En este punto se produce una sobrecarga de asociaciones sobre una palabra
bisagra que enlaza subrepticiamente la muerte con el de un elemento que, hasta
el último salto de verso, permanece oculto: el amor. Nuestra sensibilidad
lectora ya ha asimilado que, al igual que el acto sexual se «consuma», el
naufragio, aún siendo inminente, aún no se ha «consumado». El doble filo del
verbo «consumar» será el vértice donde se produzca el giro semántico del poema,
así como una discreta prefiguración de su desenlace.

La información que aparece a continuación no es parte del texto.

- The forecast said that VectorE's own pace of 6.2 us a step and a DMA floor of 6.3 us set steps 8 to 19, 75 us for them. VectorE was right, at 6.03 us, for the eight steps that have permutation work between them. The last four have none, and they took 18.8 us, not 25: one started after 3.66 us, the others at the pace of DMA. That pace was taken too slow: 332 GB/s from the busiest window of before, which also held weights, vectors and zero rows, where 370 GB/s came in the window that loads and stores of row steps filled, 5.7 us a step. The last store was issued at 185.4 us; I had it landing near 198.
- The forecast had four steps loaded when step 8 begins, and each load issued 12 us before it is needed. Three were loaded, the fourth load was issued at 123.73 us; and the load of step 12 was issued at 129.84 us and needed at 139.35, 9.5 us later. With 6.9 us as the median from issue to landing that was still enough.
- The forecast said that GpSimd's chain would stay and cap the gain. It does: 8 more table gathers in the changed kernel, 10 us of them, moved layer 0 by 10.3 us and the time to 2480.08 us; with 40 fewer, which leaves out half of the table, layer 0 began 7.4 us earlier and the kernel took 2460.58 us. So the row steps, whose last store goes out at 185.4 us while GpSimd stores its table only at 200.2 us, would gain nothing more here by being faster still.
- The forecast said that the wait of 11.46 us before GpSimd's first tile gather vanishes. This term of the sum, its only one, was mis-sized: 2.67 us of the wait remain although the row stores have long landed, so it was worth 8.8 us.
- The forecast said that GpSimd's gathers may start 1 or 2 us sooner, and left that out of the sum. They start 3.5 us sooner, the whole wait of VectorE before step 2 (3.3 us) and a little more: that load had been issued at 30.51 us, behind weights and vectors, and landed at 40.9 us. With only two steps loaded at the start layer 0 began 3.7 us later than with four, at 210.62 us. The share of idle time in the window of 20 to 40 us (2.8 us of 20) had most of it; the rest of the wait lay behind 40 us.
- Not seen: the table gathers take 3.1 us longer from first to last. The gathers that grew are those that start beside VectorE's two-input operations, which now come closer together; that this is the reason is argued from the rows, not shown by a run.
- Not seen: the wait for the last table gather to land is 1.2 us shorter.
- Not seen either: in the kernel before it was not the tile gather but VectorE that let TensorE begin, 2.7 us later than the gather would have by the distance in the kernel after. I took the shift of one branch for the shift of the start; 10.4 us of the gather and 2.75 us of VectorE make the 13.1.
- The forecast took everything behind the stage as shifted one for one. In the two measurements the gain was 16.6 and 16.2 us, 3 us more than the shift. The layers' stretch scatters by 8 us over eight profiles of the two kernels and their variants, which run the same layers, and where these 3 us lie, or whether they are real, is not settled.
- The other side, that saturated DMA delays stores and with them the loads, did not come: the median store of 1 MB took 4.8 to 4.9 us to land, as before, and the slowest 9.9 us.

Sabemos que la ausencia de retórica es sólo falta de percepción retórica
allí donde mayor es su conciencia. Y, aún así, leemos el poema como si el autor
no hubiese ―como diría Juan Ramón Jiménez― carpinteado en él. No se nota el
esfuerzo de construcción porque, en realidad, el poeta no hace el poema: el
poema se hace en él. Si hemos permitido que nuestro pensamiento tome la forma
de las palabras del poema, nos hallaremos también nosotros ahora «al norte de
la línea de sombras». Resuena entonces con una extraña disonancia, olvidado al
final del penúltimo verso, el adverbio «ciegamente», que nos empuja a seguir
avanzando en un intento por completar la frase. Desembocamos así en un
inesperado, aunque calladamente anunciado, desenlace.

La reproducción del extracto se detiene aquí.